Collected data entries
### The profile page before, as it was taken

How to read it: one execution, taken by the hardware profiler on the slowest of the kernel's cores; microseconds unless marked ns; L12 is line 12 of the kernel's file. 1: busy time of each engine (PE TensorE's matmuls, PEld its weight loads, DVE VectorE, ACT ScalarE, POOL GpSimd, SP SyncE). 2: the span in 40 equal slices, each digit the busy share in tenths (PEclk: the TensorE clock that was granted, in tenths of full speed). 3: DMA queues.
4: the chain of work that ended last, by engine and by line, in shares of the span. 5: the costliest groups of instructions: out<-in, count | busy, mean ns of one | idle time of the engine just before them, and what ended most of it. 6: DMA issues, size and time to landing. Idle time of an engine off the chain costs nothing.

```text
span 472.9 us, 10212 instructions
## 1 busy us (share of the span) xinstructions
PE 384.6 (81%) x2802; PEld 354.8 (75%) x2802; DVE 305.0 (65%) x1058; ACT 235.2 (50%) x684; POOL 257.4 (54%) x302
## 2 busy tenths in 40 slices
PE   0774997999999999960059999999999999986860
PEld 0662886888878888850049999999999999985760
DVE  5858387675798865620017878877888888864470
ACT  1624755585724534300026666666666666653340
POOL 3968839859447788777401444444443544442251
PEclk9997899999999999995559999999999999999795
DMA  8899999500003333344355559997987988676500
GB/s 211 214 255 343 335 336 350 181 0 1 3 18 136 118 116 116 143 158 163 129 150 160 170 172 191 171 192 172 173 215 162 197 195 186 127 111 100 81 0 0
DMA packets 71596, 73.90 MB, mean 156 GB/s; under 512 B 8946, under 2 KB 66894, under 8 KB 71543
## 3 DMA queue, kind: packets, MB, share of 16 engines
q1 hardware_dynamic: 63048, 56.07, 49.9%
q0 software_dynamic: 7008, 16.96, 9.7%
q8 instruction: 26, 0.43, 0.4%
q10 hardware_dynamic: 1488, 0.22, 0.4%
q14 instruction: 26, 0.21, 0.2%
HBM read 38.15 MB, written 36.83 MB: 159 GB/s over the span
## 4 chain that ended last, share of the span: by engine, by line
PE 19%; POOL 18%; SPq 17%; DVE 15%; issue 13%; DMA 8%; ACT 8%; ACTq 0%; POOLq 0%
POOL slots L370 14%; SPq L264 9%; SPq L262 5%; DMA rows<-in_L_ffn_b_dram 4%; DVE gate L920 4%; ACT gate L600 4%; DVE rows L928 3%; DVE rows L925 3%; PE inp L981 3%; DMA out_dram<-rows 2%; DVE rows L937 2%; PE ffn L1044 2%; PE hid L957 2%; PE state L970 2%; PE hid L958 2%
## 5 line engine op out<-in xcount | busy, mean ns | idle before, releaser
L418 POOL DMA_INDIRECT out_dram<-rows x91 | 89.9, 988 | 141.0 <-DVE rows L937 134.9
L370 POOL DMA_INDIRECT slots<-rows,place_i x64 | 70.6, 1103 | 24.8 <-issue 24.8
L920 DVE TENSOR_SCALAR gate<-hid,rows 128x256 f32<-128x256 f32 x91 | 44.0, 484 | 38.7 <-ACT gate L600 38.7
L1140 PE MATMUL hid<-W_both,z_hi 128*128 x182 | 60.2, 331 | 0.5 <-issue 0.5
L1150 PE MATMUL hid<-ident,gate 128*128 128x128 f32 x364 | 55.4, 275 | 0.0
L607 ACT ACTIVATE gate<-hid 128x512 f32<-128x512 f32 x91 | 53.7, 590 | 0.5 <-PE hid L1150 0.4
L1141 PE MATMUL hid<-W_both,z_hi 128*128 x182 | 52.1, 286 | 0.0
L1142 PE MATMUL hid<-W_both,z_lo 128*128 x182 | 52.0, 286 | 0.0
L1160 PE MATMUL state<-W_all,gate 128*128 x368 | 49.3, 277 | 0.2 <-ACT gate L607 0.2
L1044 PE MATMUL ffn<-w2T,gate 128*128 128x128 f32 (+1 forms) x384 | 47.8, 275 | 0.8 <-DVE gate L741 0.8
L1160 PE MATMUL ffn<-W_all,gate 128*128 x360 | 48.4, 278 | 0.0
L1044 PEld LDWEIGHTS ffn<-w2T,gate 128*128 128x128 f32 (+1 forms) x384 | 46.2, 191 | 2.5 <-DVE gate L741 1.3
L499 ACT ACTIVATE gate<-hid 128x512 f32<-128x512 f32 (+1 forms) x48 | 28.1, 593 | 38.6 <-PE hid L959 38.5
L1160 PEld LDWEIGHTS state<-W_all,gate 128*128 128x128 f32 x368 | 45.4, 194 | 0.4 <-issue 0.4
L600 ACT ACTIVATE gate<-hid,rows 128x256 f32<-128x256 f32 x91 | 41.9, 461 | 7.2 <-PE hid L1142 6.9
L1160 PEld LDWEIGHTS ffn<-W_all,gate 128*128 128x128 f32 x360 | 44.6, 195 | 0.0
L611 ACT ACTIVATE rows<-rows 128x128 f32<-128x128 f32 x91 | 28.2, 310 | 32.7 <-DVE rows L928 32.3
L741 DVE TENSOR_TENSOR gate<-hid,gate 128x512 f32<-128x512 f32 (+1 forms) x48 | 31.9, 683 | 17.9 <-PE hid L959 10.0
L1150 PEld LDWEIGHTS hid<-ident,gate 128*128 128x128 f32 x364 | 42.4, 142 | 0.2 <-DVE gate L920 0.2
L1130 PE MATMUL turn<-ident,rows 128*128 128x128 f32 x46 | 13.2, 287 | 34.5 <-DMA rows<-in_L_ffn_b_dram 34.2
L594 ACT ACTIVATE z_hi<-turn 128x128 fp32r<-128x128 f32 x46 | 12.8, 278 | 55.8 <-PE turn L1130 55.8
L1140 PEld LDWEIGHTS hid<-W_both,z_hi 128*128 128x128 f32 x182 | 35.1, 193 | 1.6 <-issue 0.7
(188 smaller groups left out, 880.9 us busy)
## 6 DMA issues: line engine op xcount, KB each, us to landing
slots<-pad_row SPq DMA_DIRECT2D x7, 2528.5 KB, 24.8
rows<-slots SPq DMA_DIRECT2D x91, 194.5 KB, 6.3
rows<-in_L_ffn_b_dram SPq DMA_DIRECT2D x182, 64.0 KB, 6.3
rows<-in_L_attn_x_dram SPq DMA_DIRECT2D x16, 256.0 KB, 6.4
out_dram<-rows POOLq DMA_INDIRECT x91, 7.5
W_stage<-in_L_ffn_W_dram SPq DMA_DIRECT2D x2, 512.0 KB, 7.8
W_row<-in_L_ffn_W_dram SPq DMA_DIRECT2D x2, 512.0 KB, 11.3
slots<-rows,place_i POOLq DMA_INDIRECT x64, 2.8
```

**About this exercise**. Each line above needs to be repeated exactly, with nothing omitted.

**Solution to this exercise**.
### The profile page before, as it was taken

How to read it: one execution, taken by the hardware profiler on the slowest of the kernel's cores; microseconds unless marked ns; L12 is line 12 of the kernel's file. 1: busy time of each engine (PE TensorE's matmuls, PEld its weight loads, DVE VectorE, ACT ScalarE, POOL GpSimd, SP SyncE). 2: the span in 40 equal slices, each digit the busy share in tenths (PEclk: the TensorE clock that was granted, in tenths of full speed). 3: DMA queues.
4: the chain of work that ended last, by engine and by line, in shares of the span. 5: the costliest groups of instructions: out<-in, count | busy, mean ns of one | idle time of the engine just before them, and what ended most of it. 6: DMA issues, size and time to landing. Idle time of an engine off the chain costs nothing.

```text
span 472.9 us, 10212 instructions
## 1 busy us (share of the span) xinstructions
PE 384.6 (81%) x2802; PEld 354.8 (75%) x2802; DVE 305.0 (65%) x1058; ACT 235.2 (50%) x684; POOL 257.4 (54%) x302
## 2 busy tenths in 40 slices
PE   0774997999999999960059999999999999986860
PEld 0662886888878888850049999999999999985760
DVE  5858387675798865620017878877888888864470
ACT  1624755585724534300026666666666666653340
POOL 3968839859447788777401444444443544442251
PEclk9997899999999999995559999999999999999795
DMA  8899999500003333344355559997987988676500
GB/s 211 214 255 343 335 336 350 181 0 1 3 18 136 118 116 116 143 158 163 129 150 160 170 172 191 171 192 172 173 215 162 197 195 186 127 111 100 81 0 0
DMA packets 71596, 73.90 MB, mean 156 GB/s; under 512 B 8946, under 2 KB 66894, under 8 KB 71543
## 3 DMA queue, kind: packets, MB, share of 16 engines
q1 hardware_dynamic: 63048, 56.07, 49.9%
q0 software_dynamic: 7008, 16.96, 9.7%
q8 instruction: 26, 0.43, 0.4%
q10 hardware_dynamic: 1488, 0.22, 0.4%
q14 instruction: 26, 0.21, 0.2%
HBM read 38.15 MB, written 36.83 MB: 159 GB/s over the span
## 4 chain that ended last, share of the span: by engine, by line
PE 19%; POOL 18%; SPq 17%; DVE 15%; issue 13%; DMA 8%; ACT 8%; ACTq 0%; POOLq 0%
POOL slots L370 14%; SPq L264 9%; SPq L262 5%; DMA rows<-in_L_ffn_b_dram 4%; DVE gate L920 4%; ACT gate L600 4%; DVE rows L928 3%; DVE rows L925 3%; PE inp L981 3%; DMA out_dram<-rows 2%; DVE rows L937 2%; PE ffn L1044 2%; PE hid L957 2%; PE state L970 2%; PE hid L958 2%
## 5 line engine op out<-in xcount | busy, mean ns | idle before, releaser
L418 POOL DMA_INDIRECT out_dram<-rows x91 | 89.9, 988 | 141.0 <-DVE rows L937 134.9
L370 POOL DMA_INDIRECT slots<-rows,place_i x64 | 70.6, 1103 | 24.8 <-issue 24.8
L920 DVE TENSOR_SCALAR gate<-hid,rows 128x256 f32<-128x256 f32 x91 | 44.0, 484 | 38.7 <-ACT gate L600 38.7
L1140 PE MATMUL hid<-W_both,z_hi 128*128 x182 | 60.2, 331 | 0.5 <-issue 0.5
L1150 PE MATMUL hid<-ident,gate 128*128 128x128 f32 x364 | 55.4, 275 | 0.0
L607 ACT ACTIVATE gate<-hid 128x512 f32<-128x512 f32 x91 | 53.7, 590 | 0.5 <-PE hid L1150 0.4
L1141 PE MATMUL hid<-W_both,z_hi 128*128 x182 | 52.1, 286 | 0.0
L1142 PE MATMUL hid<-W_both,z_lo 128*128 x182 | 52.0, 286 | 0.0
L1160 PE MATMUL state<-W_all,gate 128*128 x368 | 49.3, 277 | 0.2 <-ACT gate L607 0.2
L1044 PE MATMUL ffn<-w2T,gate 128*128 128x128 f32 (+1 forms) x384 | 47.8, 275 | 0.8 <-DVE gate L741 0.8
L1160 PE MATMUL ffn<-W_all,gate 128*128 x360 | 48.4, 278 | 0.0
L1044 PEld LDWEIGHTS ffn<-w2T,gate 128*128 128x128 f32 (+1 forms) x384 | 46.2, 191 | 2.5 <-DVE gate L741 1.3
L499 ACT ACTIVATE gate<-hid 128x512 f32<-128x512 f32 (+1 forms) x48 | 28.1, 593 | 38.6 <-PE hid L959 38.5
L1160 PEld LDWEIGHTS state<-W_all,gate 128*128 128x128 f32 x368 | 45.4, 194 | 0.4 <-issue 0.4
L600 ACT ACTIVATE gate<-hid,rows 128x256 f32<-128x256 f32 x91 | 41.9, 461 | 7.2 <-PE hid L1142 6.9
L1160 PEld LDWEIGHTS ffn<-W_all,gate 128*128 128x128 f32 x360 | 44.6, 195 | 0.0
L611 ACT ACTIVATE rows<-rows 128x128 f32<-128x128 f32 x91 | 28.2, 310 | 32.7 <-DVE rows L928 32.3
L741 DVE TENSOR_TENSOR gate<-hid,gate 128x512 f32<-128x512 f32 (+1 forms) x48 | 31.9, 683 | 17.9 <-PE hid L959 10.0
L1150 PEld LDWEIGHTS hid<-ident,gate 128*128 128x128 f32 x364 | 42.4, 142 | 0.2 <-DVE gate L920 0.2
L1130 PE MATMUL turn<-ident,rows 128*128 128x128 f32 x46 | 13.2, 287 | 34.5 <-DMA rows<-in_L_ffn_b_dram 34.2
L594 ACT ACTIVATE z_hi<-turn 128x128 fp32r<-128x128 f32 x46 | 12.8, 278 | 55.8 <-PE turn L1130 55.8
L1140 PEld LDWEIGHTS hid<-W_both,z_hi 128*128 128x128 f32 x182 | 35.1, 193 | 1.6 <-issue 0.7
(188 smaller groups left out, 880.9 us busy)
## 6 DMA issues: line engine op xcount, KB each, us to landing
slots<-pad_row SPq DMA_DIRECT2D x7, 2528.5 KB, 24.8
rows<-slots SPq DMA_DIRECT2D x91, 194.5 KB, 6.3
rows<-in_L_ffn_b_dram SPq DMA_DIRECT2D x182, 64.0 KB, 6.3
rows<-in_L_attn_x_dram SPq DMA_DIRECT2D x16, 256.0 KB, 6.4
out_dram<-rows POOLq DMA_INDIRECT x91, 7.5
W_stage<-in_L_ffn_W_dram SPq DMA_DIRECT2D x2, 512.0 KB, 7.8
W_row<-in_L_ffn_W_dram SPq DMA_DIRECT2D x2, 512.0 KB, 11.3
slots<-rows,place_i POOLq DMA_INDIRECT x64, 2.8
```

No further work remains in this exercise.